Because Liquid supports variable-resolution image generation in a purely autoregressive manner, it handles arbitrary output sizes naturally—something diffusion models often struggle with without retraining or post-processing.

Getting Started Is Surprisingly Simple

Despite its advanced capabilities, using Liquid requires no exotic dependencies. It’s distributed in standard Hugging Face format and runs with just the transformers library.

Quick Inference Examples

You can run three core tasks with minimal code:

  • Text-to-text dialogue:

    python inference_t2t.py --model_path Junfeng5/Liquid_V1_7B --prompt "Write me a poem about Machine Learning."
    
  • Image understanding:

    python inference_i2t.py --model_path Junfeng5/Liquid_V1_7B --image_path samples/baklava.png --prompt 'How to make this pastry?'
    
  • Text-to-image generation:

    python inference_t2i.py --model_path Junfeng5/Liquid_V1_7B --prompt "young blue dragon with horn lightning in the style of dd fantasy full body"
    

For GPUs with less than 30GB VRAM, simply add --load_8bit to enable 8-bit loading and avoid out-of-memory errors.

A local Gradio demo is also available with just two commands:

pip install gradio==4.44.1 gradio_client==1.3.0
cd evaluation && python app.py

This accessibility lowers the barrier for prototyping, evaluation, and integration into existing LLM-based workflows.

Limitations and Practical Considerations

While promising, Liquid’s current public release has a few constraints to keep in mind:

  • Only the Liquid-7B-IT (instruction-tuned 7B model) is fully available today, including checkpoints, evaluation scripts, and demo code. The broader family of models (0.5B to 32B across multiple architectures) is planned but not yet released.
  • Image generation is autoregressive, which can be slower than parallel diffusion methods for high-resolution outputs.

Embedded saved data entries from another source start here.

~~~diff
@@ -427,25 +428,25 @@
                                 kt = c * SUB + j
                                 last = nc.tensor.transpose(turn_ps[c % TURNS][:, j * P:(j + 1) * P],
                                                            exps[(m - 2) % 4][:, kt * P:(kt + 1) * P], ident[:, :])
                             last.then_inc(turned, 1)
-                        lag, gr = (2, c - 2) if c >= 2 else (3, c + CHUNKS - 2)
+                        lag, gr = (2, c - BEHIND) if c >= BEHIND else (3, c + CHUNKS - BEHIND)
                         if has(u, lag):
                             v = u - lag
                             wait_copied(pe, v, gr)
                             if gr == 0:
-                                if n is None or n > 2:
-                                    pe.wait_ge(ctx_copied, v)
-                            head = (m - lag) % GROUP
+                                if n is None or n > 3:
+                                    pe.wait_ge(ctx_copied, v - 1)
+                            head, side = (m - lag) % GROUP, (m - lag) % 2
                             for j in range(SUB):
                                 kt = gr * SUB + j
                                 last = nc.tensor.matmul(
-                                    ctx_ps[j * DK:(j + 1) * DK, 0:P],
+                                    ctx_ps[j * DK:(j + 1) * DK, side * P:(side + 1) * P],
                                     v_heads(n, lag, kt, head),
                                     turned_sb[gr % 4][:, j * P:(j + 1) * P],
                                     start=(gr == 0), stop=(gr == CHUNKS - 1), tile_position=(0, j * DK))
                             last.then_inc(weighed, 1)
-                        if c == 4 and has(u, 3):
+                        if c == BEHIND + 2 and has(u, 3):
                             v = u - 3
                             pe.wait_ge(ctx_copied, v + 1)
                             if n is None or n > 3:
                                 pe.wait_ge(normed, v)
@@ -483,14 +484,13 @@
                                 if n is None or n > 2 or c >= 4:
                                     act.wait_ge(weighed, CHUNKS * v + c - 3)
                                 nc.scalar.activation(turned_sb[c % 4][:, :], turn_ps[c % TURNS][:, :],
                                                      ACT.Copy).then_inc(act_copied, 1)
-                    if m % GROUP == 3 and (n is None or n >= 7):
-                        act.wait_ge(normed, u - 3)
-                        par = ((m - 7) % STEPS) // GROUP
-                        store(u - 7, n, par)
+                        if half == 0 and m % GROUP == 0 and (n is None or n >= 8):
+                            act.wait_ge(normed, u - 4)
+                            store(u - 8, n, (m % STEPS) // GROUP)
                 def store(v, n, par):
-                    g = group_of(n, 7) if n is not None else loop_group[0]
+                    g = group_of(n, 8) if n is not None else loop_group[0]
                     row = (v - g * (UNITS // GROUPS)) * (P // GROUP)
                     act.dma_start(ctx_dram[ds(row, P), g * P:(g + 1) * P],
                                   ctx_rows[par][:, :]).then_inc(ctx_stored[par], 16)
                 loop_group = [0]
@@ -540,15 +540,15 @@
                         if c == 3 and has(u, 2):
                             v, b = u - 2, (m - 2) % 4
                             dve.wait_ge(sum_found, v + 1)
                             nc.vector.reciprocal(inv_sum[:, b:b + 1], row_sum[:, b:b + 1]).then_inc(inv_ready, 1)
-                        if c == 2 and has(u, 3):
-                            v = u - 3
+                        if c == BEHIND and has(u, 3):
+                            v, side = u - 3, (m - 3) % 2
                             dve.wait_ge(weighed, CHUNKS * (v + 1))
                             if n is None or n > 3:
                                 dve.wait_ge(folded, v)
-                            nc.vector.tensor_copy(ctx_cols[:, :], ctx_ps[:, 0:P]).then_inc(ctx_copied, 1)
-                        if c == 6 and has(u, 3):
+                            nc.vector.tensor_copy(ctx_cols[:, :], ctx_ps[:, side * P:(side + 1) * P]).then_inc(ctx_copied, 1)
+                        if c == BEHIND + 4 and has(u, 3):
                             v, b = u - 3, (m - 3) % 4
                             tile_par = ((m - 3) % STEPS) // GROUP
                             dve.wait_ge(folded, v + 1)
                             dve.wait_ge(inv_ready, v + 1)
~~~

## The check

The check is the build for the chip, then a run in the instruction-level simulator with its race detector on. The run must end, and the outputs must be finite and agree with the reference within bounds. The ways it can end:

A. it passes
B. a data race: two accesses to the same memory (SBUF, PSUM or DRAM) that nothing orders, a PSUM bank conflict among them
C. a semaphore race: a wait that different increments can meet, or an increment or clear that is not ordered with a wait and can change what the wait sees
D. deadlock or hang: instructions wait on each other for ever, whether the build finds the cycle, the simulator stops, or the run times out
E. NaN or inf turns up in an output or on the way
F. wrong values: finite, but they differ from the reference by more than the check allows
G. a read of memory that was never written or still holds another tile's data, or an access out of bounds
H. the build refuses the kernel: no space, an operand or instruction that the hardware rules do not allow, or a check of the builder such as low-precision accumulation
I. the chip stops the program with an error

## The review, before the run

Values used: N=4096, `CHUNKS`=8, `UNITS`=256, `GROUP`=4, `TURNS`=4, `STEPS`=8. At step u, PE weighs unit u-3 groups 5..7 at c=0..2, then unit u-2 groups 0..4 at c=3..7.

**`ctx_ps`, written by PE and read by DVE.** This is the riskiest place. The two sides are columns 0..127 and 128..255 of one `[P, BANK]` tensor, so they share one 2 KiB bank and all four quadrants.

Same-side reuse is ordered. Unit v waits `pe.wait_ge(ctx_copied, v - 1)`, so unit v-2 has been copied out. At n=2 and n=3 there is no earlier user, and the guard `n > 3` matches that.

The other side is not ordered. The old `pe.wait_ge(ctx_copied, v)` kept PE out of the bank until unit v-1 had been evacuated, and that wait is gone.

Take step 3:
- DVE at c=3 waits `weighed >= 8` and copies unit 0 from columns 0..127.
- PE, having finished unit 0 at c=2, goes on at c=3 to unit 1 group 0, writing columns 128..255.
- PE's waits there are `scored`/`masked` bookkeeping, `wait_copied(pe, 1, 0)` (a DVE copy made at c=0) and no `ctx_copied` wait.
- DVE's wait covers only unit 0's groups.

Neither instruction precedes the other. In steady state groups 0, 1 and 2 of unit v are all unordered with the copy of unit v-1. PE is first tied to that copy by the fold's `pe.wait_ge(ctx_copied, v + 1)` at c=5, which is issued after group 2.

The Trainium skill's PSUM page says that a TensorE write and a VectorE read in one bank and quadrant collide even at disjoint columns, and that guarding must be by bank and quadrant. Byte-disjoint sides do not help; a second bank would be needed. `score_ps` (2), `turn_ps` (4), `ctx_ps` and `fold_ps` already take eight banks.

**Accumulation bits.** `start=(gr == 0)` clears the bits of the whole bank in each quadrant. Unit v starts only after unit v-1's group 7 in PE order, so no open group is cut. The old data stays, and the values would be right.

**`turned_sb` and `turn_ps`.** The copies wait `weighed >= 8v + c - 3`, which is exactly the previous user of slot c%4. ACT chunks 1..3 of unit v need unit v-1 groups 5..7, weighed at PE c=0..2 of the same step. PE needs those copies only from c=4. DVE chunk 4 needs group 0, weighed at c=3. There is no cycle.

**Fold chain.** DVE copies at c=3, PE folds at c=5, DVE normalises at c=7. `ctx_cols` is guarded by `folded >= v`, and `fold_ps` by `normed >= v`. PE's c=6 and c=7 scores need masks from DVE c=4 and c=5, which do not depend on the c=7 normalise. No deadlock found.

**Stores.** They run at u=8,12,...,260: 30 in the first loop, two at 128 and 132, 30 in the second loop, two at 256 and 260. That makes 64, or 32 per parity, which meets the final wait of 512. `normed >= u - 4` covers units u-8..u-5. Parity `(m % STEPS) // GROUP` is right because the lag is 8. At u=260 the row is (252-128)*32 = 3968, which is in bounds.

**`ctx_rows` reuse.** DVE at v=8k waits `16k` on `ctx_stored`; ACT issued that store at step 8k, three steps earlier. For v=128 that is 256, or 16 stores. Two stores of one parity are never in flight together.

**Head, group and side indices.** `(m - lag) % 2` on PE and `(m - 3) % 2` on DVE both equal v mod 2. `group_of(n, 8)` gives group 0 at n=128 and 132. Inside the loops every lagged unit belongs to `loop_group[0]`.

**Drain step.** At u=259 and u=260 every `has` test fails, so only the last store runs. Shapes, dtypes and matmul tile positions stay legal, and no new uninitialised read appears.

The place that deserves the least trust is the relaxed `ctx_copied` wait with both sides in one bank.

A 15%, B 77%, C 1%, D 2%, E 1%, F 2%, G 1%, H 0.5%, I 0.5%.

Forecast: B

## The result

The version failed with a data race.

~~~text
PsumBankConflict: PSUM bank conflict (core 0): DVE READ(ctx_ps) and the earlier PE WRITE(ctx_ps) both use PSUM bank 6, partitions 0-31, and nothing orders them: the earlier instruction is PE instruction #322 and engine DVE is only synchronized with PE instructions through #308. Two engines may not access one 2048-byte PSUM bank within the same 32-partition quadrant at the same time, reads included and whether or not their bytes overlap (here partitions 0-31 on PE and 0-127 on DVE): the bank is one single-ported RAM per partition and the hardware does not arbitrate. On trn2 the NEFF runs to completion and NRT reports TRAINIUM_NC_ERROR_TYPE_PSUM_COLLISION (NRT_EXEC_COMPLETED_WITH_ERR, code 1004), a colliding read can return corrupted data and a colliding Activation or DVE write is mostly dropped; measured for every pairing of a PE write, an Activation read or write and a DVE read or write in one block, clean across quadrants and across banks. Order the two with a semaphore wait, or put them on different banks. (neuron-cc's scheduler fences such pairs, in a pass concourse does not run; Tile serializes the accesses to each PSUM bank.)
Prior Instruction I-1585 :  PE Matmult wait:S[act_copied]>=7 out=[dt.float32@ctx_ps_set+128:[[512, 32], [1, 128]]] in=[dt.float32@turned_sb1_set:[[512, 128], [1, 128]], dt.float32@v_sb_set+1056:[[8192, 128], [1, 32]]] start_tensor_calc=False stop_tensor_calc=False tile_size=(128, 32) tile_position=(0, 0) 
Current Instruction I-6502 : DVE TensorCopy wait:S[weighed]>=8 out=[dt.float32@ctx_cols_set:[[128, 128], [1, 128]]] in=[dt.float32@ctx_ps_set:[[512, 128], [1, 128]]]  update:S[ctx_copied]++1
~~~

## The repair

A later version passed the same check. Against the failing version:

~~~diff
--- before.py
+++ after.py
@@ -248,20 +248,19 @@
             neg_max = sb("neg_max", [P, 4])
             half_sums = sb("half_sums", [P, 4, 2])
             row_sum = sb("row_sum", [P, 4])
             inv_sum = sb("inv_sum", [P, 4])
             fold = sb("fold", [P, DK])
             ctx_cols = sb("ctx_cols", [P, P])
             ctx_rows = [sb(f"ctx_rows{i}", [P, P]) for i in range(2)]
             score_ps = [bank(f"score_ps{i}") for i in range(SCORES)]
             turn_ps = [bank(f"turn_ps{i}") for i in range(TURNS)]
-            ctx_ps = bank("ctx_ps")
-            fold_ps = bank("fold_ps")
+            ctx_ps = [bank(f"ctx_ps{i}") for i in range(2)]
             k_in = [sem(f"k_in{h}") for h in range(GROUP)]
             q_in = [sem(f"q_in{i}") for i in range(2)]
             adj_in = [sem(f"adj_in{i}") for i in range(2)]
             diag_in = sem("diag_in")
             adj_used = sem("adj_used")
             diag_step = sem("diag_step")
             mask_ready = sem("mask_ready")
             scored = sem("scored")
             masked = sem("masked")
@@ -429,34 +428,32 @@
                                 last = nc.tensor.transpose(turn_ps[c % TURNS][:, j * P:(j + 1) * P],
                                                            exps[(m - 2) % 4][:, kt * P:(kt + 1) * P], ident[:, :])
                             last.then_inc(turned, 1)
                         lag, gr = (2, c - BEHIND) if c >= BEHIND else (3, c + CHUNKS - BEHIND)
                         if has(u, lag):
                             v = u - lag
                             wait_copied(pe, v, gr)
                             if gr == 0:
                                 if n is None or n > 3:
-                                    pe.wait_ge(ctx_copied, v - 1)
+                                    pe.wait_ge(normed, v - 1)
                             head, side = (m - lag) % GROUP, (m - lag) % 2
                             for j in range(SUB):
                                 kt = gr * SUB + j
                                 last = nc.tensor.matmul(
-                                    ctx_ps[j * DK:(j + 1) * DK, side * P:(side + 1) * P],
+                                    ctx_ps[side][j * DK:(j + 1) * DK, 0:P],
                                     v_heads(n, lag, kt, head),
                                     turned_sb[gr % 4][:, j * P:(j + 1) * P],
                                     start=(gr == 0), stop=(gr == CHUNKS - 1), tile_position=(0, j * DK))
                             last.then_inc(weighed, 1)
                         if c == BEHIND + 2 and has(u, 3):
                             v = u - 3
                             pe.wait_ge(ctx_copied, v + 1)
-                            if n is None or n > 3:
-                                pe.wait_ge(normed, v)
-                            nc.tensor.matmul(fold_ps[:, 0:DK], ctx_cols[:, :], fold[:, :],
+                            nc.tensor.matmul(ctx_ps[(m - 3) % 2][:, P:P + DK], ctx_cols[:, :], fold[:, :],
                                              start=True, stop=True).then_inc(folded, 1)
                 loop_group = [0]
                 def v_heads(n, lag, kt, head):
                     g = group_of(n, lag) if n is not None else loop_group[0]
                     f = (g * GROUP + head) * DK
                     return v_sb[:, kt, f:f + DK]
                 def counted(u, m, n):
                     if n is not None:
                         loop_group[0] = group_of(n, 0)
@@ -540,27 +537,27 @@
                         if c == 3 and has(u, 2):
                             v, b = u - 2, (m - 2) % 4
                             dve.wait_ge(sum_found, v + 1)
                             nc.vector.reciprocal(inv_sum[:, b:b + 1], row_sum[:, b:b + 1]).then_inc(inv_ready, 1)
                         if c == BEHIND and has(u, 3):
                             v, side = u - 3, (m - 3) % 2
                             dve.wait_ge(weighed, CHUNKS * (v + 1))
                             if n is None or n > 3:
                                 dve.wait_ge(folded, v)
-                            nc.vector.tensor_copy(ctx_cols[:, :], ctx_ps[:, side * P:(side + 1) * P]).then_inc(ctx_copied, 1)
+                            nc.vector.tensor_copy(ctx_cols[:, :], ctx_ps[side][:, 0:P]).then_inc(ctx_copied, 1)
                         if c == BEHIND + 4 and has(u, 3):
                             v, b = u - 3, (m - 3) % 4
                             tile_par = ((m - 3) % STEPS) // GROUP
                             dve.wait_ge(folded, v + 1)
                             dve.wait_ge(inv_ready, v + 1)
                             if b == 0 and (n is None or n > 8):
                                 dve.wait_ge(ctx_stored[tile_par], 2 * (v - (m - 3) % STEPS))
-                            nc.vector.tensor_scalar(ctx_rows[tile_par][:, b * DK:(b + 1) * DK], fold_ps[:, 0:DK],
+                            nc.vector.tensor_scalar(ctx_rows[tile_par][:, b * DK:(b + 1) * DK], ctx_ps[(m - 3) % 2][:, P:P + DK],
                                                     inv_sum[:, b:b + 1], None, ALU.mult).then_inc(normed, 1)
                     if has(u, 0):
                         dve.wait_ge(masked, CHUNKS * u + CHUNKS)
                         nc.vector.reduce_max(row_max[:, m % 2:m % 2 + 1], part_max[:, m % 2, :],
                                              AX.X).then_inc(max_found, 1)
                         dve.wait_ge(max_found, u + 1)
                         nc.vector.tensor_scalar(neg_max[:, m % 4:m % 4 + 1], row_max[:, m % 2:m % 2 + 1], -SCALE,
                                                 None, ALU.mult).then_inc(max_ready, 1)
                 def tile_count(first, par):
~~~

However, this trade-off enables unified token-level control and arbitrary aspect ratios.
  • Like all large generative models, Liquid requires sufficient GPU memory. Users on consumer-grade hardware should plan to use 8-bit quantization for smooth inference.

These are practical considerations—not roadblocks—especially given the model’s simplicity and integration advantages.

Summary

Liquid represents a significant step toward truly unified multimodal intelligence. By collapsing vision and language into a single autoregressive LLM—without external vision encoders, without performance trade-offs at scale, and without massive training costs—it offers a compelling alternative for developers, researchers, and product teams building next-generation AI systems. Whether you’re prototyping a multimodal agent, streamlining a content pipeline, or exploring the frontiers of scalable generative models, Liquid provides a powerful, accessible, and future-proof foundation.